Factoren die zelfverwonding tegengaan

Factoren kunnen ook positief werken en een protectieve invloed hebben. Denk aan een hechte band met een ouder of begeleider. Of aan een overzichtelijk dagprogramma. Deze factoren werken het ontstaan of voortbestaan van zelfverwonding juist tegen.

Factoren in persoon en context

Probleemgedrag is geen persoonskenmerk

Natuurlijk liggen er oorzakelijke, in stand houdende en ook protectieve factoren in de persoon zelf. De verstandelijke beperking, een ziekte, pijn; het zijn factoren die uiteindelijk (mede) kunnen leiden tot zelfverwonding. Daarnaast zijn er ook contextuele factoren die een rol spelen.

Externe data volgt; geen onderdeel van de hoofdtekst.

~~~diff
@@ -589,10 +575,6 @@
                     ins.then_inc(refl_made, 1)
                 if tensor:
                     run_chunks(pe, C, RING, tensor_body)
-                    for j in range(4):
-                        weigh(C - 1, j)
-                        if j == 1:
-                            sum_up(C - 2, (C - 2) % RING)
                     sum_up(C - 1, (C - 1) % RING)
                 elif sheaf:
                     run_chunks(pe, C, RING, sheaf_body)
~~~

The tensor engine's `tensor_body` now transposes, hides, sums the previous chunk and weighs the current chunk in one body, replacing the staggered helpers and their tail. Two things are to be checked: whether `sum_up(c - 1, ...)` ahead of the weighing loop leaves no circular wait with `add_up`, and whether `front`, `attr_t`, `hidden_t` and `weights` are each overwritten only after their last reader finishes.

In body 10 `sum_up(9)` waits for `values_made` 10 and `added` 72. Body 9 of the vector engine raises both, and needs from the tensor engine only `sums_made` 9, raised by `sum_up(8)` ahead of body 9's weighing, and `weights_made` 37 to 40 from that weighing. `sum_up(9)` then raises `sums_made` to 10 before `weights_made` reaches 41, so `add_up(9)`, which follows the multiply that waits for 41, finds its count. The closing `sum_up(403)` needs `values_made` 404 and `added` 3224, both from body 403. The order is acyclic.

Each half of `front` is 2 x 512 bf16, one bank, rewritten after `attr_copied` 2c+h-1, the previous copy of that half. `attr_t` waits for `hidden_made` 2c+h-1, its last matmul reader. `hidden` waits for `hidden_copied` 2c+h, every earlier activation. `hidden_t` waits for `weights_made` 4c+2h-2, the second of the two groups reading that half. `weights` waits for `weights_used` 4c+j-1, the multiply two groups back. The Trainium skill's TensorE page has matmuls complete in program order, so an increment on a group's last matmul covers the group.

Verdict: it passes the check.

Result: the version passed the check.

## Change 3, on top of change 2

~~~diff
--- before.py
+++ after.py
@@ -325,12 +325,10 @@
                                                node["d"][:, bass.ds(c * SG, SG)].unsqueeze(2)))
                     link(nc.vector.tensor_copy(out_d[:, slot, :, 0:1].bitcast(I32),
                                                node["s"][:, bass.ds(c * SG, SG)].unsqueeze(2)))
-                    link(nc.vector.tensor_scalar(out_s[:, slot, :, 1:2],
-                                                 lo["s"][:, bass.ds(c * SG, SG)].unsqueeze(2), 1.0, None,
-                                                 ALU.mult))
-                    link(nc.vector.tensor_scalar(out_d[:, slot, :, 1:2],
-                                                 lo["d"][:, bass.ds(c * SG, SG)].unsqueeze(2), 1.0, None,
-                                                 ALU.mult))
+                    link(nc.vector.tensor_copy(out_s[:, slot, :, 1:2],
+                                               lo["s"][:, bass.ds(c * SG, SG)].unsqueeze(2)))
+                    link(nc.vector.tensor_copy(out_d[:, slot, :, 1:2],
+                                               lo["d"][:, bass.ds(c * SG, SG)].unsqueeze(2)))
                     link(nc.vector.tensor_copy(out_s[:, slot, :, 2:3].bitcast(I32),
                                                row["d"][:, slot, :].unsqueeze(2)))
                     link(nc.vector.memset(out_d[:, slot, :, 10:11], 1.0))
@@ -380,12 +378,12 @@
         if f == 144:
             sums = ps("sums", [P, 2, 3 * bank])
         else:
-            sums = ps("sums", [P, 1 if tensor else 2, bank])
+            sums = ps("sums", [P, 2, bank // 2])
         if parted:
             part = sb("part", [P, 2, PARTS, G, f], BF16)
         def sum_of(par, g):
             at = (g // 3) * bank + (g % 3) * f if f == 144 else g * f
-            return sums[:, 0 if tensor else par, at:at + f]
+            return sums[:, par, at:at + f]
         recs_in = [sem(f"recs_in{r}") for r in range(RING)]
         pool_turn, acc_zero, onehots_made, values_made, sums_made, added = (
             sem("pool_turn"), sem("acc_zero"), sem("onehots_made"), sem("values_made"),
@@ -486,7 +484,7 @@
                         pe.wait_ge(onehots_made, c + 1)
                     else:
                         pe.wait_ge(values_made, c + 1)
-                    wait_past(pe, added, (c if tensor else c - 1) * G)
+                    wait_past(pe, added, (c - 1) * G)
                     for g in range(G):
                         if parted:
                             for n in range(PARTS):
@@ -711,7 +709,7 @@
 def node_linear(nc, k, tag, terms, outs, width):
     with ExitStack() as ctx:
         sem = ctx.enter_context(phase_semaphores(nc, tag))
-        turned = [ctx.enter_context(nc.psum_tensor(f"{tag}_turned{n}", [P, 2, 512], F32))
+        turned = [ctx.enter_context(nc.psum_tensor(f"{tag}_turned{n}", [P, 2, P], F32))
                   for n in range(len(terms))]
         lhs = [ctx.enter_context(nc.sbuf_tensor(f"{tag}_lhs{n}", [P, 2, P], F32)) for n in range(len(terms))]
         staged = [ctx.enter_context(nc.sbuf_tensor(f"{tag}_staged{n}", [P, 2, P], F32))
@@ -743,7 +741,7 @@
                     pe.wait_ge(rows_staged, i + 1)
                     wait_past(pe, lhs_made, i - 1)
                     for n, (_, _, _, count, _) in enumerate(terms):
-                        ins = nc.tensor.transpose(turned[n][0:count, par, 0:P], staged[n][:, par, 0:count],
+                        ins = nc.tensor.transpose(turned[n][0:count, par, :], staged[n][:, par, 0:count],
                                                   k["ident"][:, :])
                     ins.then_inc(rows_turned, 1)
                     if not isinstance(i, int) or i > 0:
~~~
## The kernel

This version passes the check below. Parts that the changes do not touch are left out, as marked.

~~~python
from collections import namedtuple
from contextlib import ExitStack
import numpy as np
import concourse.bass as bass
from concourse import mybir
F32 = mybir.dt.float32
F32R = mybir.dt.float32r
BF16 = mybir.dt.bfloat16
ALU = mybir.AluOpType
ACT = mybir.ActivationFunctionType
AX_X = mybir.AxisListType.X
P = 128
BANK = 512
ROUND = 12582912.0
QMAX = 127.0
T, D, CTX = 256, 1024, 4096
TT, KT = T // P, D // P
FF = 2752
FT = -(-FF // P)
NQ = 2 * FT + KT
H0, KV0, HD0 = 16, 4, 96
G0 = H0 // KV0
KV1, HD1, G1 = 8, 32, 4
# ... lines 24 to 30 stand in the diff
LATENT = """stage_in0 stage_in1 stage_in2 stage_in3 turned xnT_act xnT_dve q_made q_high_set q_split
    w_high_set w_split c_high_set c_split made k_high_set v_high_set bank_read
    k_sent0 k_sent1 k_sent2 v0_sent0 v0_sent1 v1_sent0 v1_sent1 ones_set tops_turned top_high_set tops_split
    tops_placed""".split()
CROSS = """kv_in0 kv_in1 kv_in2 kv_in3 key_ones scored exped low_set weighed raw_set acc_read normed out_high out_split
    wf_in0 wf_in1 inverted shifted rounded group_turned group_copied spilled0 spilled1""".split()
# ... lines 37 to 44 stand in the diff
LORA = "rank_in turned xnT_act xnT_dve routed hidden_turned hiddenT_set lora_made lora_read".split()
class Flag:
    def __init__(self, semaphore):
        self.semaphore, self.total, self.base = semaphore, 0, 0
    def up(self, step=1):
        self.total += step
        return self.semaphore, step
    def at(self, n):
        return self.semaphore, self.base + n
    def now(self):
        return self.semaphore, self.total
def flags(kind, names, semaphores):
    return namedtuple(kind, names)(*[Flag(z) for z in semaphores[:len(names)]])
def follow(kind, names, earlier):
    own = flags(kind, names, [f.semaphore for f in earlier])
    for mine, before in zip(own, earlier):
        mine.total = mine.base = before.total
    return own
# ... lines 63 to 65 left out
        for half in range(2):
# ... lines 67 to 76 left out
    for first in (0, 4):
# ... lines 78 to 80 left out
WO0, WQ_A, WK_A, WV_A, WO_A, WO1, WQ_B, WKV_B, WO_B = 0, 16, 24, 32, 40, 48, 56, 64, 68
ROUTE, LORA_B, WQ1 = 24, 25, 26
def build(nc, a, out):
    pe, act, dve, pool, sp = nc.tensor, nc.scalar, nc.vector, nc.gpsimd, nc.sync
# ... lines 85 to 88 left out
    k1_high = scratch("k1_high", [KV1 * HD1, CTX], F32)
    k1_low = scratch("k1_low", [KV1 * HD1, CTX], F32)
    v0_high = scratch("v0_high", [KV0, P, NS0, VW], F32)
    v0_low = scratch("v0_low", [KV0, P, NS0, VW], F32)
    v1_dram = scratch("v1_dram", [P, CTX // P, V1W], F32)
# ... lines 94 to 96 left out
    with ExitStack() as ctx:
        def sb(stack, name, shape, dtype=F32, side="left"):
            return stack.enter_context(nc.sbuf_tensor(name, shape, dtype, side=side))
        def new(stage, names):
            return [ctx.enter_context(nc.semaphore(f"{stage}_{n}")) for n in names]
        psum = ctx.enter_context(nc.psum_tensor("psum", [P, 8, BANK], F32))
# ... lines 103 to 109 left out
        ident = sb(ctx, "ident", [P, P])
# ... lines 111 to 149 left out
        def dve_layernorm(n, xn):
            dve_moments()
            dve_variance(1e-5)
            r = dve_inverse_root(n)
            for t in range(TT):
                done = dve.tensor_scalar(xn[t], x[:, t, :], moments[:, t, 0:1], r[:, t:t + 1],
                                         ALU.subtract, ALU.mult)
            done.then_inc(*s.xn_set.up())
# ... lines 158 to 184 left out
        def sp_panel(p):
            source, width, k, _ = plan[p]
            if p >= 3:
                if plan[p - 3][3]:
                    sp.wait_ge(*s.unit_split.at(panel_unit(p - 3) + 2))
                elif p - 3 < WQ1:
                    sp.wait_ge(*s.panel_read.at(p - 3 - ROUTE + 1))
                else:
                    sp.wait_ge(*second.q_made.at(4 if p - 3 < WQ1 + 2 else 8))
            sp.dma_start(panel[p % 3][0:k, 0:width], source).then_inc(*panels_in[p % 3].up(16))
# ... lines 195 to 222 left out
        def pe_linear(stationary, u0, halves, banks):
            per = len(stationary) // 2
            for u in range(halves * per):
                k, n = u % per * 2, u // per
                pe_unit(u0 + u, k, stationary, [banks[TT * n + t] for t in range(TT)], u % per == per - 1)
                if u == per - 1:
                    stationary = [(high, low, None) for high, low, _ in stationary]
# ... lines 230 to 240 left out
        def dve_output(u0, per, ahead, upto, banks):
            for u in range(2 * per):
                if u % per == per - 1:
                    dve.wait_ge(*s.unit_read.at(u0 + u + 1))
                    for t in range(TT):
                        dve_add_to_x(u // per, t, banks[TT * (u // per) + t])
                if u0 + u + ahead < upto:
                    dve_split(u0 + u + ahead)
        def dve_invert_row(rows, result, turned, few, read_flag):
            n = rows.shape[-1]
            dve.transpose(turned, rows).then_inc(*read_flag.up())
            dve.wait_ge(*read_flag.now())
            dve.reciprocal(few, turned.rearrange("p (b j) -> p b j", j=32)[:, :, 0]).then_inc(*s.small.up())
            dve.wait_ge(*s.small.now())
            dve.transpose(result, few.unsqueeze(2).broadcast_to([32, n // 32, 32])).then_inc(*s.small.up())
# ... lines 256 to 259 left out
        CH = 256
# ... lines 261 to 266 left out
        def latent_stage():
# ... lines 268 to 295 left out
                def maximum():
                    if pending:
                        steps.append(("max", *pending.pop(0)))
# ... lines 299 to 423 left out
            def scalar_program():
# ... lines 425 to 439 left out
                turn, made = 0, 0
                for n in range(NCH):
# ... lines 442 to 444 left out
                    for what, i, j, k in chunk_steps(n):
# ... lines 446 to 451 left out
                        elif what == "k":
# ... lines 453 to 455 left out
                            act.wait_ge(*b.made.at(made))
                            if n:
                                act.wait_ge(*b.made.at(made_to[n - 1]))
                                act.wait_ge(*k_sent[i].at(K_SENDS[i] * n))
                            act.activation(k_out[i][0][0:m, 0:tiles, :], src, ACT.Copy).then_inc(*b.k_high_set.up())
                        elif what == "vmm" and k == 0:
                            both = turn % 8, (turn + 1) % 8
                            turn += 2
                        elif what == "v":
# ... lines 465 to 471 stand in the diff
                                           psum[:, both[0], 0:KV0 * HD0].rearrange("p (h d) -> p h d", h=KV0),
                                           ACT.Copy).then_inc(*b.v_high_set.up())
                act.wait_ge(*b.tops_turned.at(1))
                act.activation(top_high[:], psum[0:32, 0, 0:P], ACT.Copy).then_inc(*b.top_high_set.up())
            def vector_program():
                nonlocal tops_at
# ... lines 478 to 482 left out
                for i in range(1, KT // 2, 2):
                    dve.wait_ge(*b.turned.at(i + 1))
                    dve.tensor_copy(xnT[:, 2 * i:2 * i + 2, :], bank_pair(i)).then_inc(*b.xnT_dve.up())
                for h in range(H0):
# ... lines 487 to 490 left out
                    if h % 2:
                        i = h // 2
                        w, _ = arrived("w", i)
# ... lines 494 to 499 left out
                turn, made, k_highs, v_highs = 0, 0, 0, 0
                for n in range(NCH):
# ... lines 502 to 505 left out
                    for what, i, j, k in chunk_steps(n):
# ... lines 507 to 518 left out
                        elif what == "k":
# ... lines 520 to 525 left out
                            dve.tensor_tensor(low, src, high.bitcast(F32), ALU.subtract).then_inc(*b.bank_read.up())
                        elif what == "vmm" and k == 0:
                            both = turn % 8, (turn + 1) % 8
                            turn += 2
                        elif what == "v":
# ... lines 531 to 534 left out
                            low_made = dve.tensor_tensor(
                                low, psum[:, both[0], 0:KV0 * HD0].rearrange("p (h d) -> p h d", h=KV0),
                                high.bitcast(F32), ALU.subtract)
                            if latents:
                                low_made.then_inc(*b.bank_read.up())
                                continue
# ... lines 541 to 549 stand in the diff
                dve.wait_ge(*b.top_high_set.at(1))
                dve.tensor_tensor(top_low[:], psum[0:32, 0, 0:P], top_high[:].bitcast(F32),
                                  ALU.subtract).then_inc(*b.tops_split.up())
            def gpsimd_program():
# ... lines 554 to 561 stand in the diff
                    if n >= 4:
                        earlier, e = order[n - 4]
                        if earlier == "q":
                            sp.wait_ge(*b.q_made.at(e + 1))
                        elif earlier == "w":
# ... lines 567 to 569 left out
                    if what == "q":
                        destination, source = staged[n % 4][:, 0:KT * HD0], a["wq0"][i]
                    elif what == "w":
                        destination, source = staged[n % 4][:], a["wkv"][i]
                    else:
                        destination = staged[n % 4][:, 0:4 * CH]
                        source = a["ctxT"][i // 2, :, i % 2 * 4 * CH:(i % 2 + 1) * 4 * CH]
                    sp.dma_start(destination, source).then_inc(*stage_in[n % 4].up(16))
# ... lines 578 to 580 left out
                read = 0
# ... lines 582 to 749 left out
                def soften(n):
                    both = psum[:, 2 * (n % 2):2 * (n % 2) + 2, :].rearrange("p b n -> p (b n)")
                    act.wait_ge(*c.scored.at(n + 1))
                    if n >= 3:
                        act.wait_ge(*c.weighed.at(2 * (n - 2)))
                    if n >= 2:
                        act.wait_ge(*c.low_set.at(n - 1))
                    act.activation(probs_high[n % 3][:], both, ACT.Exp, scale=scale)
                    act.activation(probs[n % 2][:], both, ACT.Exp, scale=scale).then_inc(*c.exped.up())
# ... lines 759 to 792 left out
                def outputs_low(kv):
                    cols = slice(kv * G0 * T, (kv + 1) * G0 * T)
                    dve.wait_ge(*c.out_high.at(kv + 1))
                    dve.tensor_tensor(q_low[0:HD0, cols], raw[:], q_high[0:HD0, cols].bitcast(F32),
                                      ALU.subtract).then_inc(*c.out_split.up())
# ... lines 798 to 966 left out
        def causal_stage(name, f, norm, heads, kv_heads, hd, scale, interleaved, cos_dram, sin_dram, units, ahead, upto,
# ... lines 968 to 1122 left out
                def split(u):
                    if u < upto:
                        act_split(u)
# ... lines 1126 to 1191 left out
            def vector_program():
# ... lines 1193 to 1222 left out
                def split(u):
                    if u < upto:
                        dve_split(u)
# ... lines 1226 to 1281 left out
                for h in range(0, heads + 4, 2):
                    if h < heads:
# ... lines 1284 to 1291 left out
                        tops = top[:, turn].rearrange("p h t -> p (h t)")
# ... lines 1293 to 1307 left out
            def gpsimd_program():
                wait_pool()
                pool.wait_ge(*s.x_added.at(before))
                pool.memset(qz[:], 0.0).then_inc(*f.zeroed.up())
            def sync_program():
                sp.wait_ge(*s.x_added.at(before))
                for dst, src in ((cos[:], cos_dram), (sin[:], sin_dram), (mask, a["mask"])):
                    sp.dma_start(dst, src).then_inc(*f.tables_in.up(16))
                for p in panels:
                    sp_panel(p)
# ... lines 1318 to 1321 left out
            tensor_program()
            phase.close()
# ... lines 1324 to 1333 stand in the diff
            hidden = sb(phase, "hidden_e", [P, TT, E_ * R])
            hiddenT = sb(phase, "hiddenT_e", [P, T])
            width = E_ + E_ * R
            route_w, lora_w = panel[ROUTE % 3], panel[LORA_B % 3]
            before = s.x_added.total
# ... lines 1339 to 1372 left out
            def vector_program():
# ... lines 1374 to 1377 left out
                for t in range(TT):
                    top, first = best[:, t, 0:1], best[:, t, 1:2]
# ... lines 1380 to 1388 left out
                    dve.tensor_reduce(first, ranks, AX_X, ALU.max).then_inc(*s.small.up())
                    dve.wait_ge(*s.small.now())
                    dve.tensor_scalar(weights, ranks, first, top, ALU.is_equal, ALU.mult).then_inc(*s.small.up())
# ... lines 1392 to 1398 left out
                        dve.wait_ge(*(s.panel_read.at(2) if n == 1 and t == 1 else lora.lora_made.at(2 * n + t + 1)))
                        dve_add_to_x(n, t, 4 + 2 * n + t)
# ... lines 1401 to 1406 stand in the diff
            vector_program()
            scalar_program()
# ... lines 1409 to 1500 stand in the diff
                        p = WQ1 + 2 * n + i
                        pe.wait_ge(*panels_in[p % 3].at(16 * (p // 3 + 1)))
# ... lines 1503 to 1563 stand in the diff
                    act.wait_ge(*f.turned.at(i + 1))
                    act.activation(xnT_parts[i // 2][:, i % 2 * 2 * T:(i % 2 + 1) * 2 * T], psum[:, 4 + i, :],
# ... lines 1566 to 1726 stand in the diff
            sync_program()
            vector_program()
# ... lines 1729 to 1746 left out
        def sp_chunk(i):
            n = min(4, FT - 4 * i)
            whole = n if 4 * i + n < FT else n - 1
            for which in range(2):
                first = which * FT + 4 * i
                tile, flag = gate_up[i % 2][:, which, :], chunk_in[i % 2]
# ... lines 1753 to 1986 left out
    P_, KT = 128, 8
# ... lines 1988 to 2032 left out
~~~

Denk aan: onderbezetting van het begeleidende team, waardoor er onvoldoende aandacht is voor de cliënt, of personeelsverloop waardoor er geen mensen meer zijn die de cliënt goed kennen. Andere voorbeelden zijn: een rumoerige ruimte waardoor de cliënt overprikkeld raakt of gebrek aan kennis over de emotionele ontwikkeling, waardoor de cliënt overvraagd wordt. Belangrijk is om die persoonsgebonden en contextuele factoren te vinden die helpen de zelfverwonding van de cliënt beter te begrijpen.